- Entries shown
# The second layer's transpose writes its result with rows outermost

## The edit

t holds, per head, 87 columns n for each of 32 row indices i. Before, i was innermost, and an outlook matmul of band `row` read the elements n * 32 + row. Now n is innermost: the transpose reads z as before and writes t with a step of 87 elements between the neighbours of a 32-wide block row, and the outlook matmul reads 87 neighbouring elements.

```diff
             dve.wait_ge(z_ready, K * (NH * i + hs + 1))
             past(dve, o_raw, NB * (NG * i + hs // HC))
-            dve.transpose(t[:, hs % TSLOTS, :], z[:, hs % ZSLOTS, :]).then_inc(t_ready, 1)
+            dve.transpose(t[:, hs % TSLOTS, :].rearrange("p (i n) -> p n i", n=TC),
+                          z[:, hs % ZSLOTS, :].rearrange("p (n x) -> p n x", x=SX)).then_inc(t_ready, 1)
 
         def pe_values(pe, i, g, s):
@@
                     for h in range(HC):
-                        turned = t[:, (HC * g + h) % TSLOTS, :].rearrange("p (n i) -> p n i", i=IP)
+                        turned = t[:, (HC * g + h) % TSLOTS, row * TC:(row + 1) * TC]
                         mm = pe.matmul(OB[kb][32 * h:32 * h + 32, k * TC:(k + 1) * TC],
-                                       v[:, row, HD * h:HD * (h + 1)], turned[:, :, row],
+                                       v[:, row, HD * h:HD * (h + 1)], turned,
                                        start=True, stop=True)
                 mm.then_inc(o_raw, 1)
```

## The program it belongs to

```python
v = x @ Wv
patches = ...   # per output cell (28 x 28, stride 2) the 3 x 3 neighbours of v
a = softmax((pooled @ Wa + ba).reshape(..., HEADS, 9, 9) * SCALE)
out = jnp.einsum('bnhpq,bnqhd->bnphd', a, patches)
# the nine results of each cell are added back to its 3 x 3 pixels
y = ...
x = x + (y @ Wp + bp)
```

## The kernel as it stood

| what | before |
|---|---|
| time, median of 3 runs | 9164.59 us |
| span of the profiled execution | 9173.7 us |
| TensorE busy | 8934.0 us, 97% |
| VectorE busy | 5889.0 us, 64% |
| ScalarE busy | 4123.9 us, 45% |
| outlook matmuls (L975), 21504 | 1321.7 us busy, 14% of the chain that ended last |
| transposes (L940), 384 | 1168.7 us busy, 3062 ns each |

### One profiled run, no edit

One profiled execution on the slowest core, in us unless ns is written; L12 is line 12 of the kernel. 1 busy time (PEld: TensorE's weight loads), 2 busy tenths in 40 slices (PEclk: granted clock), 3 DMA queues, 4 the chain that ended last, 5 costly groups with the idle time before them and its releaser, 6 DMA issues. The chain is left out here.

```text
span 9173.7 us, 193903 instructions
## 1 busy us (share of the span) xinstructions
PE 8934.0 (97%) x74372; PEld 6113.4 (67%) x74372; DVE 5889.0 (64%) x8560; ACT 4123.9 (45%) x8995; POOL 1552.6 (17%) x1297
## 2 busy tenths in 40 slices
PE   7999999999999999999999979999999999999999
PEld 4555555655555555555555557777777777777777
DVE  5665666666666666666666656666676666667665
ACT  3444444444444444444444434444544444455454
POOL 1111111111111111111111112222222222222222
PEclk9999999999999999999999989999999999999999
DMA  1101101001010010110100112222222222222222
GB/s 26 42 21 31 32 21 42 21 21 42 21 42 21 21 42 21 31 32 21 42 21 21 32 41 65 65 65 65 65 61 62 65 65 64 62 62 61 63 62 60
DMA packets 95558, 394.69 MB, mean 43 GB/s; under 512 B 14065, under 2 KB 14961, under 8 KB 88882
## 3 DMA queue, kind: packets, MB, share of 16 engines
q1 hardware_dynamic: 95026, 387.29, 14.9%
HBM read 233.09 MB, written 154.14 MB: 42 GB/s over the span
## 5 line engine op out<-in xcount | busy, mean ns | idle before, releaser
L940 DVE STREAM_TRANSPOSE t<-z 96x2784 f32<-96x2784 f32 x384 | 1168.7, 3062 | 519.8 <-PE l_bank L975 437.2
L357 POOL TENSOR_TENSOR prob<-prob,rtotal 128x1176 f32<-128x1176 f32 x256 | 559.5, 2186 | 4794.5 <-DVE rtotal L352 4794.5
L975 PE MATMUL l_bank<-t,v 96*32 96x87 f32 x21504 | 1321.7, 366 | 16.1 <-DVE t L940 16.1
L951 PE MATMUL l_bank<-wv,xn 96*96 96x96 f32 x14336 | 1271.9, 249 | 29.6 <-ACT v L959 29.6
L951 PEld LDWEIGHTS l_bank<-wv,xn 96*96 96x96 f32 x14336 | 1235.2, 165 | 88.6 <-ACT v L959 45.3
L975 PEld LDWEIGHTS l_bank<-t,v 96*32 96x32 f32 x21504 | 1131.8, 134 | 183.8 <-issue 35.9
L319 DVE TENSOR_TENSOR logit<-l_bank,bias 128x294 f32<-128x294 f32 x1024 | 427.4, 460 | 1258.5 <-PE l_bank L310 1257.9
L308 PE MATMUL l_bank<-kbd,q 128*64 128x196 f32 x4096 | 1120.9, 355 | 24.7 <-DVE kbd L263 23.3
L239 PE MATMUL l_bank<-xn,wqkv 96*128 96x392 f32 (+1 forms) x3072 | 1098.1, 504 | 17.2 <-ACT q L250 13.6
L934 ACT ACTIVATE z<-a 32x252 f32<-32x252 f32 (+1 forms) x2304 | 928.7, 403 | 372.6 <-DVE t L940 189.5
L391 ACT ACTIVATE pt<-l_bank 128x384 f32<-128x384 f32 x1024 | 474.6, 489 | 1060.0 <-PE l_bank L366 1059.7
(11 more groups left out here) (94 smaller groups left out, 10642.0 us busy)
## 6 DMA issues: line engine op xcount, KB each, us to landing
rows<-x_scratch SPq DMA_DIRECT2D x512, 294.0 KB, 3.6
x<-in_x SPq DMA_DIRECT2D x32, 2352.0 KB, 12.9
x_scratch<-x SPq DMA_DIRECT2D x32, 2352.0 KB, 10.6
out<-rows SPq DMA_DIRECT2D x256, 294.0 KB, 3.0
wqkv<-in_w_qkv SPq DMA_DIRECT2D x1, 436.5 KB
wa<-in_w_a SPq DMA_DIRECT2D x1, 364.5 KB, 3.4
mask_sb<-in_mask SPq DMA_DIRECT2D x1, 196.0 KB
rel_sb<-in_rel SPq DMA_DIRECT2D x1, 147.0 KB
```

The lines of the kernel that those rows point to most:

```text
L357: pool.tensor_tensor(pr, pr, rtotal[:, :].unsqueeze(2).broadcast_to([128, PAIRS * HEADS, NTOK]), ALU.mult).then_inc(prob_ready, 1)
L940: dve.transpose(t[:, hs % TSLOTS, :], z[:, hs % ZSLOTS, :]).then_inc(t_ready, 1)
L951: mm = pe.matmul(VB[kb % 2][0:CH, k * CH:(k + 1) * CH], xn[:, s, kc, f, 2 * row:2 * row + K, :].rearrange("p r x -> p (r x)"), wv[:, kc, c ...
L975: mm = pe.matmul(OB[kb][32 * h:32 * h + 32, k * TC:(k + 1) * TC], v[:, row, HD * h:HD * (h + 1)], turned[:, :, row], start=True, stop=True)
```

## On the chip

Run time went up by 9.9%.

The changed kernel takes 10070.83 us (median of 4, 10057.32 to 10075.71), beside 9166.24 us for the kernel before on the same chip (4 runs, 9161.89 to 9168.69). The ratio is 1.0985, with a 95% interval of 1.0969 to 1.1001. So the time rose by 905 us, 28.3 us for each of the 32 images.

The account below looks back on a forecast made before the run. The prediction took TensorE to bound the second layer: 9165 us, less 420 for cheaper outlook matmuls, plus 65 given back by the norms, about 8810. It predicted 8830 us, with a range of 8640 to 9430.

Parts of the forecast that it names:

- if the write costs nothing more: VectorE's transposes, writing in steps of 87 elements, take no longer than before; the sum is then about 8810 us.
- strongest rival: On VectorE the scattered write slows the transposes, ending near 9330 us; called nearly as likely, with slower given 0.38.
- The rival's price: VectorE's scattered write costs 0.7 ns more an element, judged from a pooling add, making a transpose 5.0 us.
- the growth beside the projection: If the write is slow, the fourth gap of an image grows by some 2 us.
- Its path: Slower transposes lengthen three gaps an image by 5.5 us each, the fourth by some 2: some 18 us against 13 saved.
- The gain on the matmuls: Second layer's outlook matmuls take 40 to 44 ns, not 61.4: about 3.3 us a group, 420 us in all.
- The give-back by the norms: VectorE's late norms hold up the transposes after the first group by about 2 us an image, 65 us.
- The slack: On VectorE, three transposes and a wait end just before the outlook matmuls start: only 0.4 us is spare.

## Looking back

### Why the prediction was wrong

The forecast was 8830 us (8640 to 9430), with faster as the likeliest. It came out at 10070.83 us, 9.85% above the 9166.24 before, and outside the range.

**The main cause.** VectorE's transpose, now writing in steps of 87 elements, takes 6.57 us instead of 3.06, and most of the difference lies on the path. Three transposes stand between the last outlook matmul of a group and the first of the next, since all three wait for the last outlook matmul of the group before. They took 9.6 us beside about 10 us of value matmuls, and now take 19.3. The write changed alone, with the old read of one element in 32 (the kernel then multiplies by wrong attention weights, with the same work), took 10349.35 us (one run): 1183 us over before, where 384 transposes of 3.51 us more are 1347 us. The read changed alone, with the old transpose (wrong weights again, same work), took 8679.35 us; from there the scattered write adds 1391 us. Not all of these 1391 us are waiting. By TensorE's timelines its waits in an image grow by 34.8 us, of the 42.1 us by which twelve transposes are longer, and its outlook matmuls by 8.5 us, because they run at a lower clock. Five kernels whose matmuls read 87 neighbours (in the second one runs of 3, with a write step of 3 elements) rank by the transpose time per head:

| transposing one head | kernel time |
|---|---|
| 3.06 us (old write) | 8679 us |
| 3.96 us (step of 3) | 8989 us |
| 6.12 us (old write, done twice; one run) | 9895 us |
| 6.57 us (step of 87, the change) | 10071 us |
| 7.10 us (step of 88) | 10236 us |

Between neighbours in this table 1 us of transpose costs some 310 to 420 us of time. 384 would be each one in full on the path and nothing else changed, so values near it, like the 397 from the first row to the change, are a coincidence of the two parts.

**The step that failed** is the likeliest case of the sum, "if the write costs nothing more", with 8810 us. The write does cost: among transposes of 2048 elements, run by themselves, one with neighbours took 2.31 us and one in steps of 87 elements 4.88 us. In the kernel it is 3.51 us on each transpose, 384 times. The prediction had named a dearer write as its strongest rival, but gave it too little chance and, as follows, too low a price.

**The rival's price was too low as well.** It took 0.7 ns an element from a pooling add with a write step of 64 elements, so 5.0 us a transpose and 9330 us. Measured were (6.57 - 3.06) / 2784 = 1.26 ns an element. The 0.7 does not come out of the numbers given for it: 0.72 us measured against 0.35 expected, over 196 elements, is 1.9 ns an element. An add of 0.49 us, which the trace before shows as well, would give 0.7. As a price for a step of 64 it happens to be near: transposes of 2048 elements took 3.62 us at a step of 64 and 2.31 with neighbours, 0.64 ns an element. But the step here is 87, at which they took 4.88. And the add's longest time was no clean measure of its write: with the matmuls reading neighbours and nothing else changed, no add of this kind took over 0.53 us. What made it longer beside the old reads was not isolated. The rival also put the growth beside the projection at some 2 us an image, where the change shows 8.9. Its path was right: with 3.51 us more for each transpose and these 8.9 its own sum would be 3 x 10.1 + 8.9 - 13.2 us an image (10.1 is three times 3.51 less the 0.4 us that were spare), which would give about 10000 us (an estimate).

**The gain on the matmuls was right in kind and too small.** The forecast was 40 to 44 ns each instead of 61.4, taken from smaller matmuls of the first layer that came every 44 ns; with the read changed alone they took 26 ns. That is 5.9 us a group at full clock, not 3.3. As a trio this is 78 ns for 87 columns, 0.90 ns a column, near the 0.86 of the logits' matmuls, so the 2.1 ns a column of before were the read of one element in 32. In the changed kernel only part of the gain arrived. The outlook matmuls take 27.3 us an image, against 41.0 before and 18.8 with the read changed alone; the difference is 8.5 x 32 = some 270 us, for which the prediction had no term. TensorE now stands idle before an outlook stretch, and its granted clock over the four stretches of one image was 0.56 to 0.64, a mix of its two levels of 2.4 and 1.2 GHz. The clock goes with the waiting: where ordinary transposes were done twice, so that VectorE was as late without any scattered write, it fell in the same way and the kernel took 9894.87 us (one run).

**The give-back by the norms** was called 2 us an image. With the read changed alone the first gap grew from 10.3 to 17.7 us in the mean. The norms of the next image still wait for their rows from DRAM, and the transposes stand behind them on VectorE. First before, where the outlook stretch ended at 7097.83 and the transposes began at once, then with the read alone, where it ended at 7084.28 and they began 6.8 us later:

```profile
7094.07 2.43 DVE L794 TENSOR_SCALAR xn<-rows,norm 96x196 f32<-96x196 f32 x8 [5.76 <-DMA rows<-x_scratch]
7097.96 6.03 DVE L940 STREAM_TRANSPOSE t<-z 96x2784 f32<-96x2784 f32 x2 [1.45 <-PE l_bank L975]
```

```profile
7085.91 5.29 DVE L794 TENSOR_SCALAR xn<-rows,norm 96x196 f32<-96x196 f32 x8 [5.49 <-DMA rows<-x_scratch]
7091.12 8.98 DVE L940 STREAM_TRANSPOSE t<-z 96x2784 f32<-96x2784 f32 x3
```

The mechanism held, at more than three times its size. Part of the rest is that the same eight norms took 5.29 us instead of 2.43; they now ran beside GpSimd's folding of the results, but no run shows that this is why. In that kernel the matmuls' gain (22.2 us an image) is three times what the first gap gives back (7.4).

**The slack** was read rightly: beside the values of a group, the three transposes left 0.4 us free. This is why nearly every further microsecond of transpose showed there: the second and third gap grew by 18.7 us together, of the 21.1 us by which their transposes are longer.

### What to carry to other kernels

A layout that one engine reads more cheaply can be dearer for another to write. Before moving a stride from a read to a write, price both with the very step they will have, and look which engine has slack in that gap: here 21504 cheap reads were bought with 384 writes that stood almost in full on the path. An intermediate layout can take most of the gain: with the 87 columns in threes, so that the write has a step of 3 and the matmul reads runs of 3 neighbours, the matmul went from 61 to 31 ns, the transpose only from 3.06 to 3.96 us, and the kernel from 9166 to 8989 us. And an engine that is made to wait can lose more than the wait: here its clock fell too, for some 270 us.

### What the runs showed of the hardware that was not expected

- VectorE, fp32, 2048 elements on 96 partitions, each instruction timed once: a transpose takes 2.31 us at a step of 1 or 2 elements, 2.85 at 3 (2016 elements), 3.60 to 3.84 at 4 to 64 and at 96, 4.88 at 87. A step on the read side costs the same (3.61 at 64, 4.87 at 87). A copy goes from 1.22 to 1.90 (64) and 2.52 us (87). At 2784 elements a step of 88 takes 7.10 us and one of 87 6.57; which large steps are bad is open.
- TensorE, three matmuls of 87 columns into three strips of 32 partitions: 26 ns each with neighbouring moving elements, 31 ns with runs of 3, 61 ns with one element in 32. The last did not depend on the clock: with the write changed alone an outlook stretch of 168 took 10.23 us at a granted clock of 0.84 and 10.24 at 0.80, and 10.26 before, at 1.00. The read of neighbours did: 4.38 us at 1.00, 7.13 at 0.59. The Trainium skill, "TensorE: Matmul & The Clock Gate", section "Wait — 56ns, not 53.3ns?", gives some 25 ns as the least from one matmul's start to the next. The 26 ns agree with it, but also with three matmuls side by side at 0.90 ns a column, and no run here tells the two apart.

- Task to carry out
Go to the line in the material above that contains "- strongest rival: On" and copy exactly from there through the line that contains "- The rival's", stopping after it.

- Solution for this exercise
- strongest rival: On VectorE the scattered write slows the transposes, ending near 9330 us; called nearly as likely, with slower given 0.38.
- The rival's price: VectorE's scattered write costs 0.7 ns more an element, judged from a pooling add, making a transpose 5.0 us.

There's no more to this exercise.